The Kremlin has urged Moldova to exercise caution in its statements about Russian forces stationed in the breakaway Transdniester region just days after a new pro-Western government led by Prime Minister Dorin Recean was sworn in.
Speaking one week after President Maia Sandu and Ukrainian President Volodymyr Zelenskiy made public comments about an alleged Russian plan to organize a coup in Moldova, masked by opposition protests in Chisinau, Kremlin spokesman Dmitry Peskov said Russia remains a "responsible party" in Transdniester and continues to perform its "respective tasks" as a peacekeeping force.
Mostly-Russian-speaking Transdniester declared independence from Moldova in 1990 over fears Chisinau could seek reunification with neighboring Romania, with which it shares a common history and language.
The two sides fought a short but bloody war in the spring of 1992 that ended when Russian troops stationed in Transdniester intervened on the separatists' side. They have have claimed to be acting as peacekeepers since.

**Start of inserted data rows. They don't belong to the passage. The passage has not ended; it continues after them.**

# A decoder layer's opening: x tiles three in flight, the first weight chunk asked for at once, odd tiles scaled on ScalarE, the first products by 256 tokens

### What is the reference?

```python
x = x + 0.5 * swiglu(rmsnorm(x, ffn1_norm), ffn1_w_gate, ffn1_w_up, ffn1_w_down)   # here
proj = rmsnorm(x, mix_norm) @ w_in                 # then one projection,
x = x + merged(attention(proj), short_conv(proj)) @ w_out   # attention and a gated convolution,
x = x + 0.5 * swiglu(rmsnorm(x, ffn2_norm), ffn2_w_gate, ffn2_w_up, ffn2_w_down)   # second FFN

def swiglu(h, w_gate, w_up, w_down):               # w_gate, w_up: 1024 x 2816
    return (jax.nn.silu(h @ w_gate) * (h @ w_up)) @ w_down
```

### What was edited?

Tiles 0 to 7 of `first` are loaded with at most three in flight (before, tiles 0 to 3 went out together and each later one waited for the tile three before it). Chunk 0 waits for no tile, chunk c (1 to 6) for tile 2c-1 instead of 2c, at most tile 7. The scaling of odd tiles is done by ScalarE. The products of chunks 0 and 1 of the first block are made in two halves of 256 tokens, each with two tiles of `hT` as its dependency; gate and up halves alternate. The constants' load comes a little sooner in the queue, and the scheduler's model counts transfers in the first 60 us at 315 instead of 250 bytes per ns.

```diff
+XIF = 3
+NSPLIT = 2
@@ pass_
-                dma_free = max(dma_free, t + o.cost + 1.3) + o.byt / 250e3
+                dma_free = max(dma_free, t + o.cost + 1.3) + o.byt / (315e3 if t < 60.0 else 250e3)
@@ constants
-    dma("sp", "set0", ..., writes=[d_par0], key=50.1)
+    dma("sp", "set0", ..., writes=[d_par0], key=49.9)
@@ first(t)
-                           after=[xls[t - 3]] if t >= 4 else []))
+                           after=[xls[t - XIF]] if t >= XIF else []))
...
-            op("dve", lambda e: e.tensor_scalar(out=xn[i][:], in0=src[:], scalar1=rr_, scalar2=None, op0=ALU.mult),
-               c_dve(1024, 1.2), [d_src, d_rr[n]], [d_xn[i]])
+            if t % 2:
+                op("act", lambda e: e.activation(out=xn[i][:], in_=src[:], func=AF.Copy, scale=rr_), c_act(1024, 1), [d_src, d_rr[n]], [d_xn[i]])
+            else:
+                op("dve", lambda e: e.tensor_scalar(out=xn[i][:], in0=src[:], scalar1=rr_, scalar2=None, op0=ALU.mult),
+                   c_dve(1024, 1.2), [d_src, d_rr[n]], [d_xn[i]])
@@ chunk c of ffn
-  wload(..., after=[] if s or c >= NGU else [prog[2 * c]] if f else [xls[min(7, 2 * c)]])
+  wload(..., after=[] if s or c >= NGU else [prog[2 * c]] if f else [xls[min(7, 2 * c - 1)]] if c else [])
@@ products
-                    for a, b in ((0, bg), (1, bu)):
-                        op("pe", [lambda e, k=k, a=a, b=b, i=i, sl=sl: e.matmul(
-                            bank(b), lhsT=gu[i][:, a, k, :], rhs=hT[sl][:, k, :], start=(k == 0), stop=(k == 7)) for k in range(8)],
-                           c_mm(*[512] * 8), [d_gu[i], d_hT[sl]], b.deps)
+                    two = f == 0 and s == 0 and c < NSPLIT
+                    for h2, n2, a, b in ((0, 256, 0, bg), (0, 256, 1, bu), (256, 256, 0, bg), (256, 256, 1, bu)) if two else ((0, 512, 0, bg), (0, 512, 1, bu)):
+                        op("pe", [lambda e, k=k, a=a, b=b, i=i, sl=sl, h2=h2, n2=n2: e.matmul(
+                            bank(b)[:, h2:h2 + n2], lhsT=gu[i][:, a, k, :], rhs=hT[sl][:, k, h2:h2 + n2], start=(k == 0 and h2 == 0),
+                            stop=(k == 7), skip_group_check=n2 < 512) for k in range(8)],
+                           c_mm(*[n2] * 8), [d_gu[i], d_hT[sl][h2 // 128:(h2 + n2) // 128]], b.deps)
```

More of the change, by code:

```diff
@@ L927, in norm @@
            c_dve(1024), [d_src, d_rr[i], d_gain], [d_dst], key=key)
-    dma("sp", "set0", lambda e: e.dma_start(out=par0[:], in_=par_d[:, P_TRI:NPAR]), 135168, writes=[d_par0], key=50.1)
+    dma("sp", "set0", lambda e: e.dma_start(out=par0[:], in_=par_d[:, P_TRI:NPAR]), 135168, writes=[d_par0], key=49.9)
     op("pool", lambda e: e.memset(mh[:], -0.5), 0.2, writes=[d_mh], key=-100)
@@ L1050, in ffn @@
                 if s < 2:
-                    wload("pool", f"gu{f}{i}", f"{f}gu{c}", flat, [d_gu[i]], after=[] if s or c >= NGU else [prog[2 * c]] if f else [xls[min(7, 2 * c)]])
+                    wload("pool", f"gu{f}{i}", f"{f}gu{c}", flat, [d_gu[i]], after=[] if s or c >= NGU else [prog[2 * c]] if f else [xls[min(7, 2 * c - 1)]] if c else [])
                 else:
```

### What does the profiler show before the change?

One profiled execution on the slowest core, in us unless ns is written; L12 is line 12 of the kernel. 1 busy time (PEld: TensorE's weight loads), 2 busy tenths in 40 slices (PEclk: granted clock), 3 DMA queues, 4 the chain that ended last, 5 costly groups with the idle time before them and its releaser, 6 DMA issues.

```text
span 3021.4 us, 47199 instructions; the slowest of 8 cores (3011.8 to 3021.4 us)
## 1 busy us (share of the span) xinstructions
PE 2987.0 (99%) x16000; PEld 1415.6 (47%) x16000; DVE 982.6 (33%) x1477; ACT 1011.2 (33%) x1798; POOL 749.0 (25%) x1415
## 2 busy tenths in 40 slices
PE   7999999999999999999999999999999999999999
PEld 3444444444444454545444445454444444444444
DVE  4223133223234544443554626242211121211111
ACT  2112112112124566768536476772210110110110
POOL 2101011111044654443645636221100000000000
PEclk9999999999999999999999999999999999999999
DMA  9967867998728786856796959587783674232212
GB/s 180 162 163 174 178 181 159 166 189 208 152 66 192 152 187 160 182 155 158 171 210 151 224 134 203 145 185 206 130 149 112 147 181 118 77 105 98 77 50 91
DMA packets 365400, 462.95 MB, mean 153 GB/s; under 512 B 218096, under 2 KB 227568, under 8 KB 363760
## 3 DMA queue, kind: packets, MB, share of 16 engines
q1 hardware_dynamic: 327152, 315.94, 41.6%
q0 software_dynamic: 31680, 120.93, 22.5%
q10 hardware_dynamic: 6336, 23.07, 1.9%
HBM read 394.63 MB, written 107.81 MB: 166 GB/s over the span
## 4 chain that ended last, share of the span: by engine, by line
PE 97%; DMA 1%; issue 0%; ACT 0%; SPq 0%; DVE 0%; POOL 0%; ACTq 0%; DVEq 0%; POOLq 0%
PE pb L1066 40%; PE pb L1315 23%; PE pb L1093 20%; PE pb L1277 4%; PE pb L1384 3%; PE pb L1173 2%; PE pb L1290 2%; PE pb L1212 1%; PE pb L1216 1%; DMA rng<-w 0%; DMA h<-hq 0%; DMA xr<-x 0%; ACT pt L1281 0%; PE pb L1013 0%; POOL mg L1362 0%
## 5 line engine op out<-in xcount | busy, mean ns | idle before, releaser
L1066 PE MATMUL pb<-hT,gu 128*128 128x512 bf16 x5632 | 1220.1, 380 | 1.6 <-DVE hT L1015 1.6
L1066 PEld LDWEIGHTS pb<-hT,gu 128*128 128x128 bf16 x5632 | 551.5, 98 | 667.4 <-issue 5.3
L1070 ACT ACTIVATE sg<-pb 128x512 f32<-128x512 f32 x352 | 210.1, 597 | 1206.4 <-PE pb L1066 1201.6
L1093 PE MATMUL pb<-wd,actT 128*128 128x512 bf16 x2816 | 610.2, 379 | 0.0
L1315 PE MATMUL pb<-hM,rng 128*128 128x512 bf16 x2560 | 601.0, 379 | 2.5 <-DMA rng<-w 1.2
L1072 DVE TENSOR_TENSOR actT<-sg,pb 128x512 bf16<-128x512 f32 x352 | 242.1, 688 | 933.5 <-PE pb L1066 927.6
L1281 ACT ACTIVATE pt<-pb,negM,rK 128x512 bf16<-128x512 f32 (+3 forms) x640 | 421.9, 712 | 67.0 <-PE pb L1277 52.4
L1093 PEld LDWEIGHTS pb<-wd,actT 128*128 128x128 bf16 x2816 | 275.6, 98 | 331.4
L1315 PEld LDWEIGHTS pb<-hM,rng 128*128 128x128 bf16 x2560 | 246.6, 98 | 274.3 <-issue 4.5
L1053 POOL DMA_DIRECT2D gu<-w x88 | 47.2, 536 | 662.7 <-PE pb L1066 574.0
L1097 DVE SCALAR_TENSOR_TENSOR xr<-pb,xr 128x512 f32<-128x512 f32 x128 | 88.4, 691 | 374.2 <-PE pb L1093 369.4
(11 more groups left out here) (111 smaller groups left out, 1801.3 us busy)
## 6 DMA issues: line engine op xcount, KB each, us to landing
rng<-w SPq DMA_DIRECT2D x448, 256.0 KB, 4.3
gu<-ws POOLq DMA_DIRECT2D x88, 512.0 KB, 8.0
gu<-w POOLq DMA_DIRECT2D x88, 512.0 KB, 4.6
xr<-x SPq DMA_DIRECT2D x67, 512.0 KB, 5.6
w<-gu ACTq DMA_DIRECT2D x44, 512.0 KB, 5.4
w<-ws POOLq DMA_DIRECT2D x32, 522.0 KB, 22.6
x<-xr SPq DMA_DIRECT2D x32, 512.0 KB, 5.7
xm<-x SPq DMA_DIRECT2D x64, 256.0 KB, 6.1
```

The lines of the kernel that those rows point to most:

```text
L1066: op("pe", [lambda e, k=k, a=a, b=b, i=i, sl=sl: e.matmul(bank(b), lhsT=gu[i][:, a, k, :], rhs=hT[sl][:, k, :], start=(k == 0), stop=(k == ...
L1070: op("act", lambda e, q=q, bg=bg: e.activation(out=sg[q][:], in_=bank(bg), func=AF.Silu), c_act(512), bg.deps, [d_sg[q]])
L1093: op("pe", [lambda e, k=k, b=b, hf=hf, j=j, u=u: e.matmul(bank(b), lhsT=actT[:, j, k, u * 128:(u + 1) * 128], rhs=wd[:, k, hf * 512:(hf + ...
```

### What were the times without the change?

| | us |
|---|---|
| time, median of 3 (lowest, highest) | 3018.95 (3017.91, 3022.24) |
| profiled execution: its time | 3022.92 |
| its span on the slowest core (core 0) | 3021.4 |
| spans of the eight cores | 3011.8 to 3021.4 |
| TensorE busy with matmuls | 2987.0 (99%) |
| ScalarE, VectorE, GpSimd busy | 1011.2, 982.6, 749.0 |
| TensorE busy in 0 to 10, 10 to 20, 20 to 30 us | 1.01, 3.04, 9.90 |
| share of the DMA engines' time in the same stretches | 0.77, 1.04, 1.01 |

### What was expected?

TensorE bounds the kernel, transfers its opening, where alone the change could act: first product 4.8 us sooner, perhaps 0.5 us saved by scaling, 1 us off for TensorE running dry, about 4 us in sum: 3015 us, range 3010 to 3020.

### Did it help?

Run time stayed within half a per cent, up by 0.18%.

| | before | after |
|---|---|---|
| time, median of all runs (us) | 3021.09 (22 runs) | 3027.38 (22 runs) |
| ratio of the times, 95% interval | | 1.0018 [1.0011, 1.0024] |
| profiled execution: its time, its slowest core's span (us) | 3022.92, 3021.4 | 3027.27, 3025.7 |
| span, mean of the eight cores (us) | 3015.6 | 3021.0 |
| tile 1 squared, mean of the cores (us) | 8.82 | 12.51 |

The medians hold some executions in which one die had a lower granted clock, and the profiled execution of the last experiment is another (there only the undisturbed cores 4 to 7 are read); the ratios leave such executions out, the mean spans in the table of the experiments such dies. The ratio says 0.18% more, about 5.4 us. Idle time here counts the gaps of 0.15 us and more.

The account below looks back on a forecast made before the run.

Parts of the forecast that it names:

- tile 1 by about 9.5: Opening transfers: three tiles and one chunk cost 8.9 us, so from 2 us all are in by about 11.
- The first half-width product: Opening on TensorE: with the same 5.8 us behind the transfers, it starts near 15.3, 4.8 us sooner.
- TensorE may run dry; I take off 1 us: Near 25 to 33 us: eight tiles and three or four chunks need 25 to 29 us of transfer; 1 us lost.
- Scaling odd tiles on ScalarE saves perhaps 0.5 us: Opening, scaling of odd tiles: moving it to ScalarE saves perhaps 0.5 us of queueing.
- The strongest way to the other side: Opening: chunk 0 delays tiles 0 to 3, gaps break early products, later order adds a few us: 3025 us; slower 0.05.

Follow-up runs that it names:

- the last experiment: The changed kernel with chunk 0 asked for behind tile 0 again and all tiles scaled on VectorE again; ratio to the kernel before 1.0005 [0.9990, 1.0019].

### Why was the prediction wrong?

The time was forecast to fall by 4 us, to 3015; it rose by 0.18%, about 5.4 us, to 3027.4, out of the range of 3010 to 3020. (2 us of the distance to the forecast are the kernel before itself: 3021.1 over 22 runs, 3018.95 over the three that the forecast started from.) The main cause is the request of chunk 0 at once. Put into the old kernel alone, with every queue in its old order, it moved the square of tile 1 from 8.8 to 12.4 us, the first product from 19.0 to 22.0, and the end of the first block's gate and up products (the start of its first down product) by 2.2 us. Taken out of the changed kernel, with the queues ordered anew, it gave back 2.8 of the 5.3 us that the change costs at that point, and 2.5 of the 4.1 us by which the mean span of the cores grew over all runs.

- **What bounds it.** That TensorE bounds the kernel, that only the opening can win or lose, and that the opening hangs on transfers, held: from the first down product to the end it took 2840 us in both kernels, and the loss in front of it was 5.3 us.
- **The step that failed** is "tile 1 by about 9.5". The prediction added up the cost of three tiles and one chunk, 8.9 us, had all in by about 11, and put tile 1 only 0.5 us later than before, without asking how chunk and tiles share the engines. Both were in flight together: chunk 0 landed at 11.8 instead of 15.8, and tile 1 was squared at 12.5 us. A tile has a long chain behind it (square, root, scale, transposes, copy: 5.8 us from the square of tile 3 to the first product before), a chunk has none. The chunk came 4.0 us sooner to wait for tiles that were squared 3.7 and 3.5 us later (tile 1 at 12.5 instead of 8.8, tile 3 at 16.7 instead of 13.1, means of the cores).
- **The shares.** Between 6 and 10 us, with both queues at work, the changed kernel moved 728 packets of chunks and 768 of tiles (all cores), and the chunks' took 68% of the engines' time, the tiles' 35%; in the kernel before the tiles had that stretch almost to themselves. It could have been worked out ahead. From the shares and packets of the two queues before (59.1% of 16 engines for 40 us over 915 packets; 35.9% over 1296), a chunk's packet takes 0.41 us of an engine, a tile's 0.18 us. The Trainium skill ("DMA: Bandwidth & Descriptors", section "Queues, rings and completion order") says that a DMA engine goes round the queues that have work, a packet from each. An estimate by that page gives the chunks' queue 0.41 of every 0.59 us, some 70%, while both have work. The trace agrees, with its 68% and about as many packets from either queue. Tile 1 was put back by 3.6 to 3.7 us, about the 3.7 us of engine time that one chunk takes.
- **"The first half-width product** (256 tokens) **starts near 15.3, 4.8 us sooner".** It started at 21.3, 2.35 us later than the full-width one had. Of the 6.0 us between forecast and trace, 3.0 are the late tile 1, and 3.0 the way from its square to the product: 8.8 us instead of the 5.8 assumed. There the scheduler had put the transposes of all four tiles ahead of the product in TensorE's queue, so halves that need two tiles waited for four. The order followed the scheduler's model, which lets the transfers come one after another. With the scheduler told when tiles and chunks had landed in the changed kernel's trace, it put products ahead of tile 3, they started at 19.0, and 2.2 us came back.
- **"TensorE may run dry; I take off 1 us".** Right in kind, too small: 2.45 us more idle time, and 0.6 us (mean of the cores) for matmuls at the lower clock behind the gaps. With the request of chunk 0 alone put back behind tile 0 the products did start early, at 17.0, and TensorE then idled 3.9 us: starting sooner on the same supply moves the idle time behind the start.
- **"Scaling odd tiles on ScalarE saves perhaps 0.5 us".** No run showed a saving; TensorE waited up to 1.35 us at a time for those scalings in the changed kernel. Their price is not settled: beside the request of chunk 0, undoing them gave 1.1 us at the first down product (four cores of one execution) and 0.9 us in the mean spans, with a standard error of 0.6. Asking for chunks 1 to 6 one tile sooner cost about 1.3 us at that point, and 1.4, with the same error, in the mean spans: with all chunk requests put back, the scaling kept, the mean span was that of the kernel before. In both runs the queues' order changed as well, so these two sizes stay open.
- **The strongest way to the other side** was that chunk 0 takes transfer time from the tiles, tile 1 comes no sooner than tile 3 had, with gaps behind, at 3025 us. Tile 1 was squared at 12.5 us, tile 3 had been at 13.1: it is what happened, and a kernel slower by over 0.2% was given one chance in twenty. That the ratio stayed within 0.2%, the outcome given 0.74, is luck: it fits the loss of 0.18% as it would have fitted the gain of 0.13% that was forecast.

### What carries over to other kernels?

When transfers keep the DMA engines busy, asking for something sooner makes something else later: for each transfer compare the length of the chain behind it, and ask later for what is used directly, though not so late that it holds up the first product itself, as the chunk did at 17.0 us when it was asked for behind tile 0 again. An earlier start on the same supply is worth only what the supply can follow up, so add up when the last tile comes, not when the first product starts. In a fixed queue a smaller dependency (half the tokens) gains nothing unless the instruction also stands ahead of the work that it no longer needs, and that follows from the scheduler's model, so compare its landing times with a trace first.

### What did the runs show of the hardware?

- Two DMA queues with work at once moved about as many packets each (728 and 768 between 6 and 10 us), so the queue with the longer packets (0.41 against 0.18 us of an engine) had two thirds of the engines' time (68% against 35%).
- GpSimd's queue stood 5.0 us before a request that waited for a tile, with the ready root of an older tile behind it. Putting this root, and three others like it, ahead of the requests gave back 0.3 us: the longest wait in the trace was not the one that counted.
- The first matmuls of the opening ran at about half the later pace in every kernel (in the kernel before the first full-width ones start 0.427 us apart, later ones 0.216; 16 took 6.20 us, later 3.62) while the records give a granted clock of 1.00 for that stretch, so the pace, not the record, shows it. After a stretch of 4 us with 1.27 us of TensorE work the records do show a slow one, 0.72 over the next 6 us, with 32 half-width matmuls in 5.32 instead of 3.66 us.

Some analysts have said that if Russia's war against Ukraine spreads, Moldova is likely one of the next targets for Moscow.
Newly appointed Moldovan Prime Minister Dorin Recean last week called for the demilitarization of Transdniester and the withdrawal of the remaining 1,100 Russian troops from the region.
"We would recommend our Moldovan interlocutors to be very cautious about such statements," Peskov told a press briefing in Moscow on February 20, adding that relations between the two countries were "very tense."
Sandu has repeatedly accused Russia of trying to destabilize Moldova and called for the withdrawal of Russian forces from the region.
Last week she said she had received documents from Ukrainian security services that outlined a Moscow-orchestrated plot with the help of foreign saboteurs allegedly aimed at toppling the country's leadership, preventing it from joining the European Union, and using it in the war against Ukraine.
Zelenskiy previously told a European Union summit on February 9 that Kyiv had "intercepted the plan for the destruction of Moldova by Russian intelligence."
The U.S. State Department said that, while reports about the plot had not been independently confirmed, it is "certainly not outside the bounds of Russian behavior, and we absolutely stand with the Moldovan government and the Moldovan people."
Russia has denied it is plotting to destabilize Moldova, calling the claims “completely unfounded and unsubstantiated."
Several thousand people protested in Chisinau against Sandu and the country's pro-Western government on February 19, with many in the crowd linked to the Russia-friendly Shor Party, which is led by politician and businessman Ilan Shor, who fled Moldova in 2019 after Sandu’s election.
On February 10, a Russian sea-launched cruise missile crossed through Moldovan airspace before it landed in Ukraine as part of a mass missile attack. Following the incident, Moldova summoned the Russian ambassador.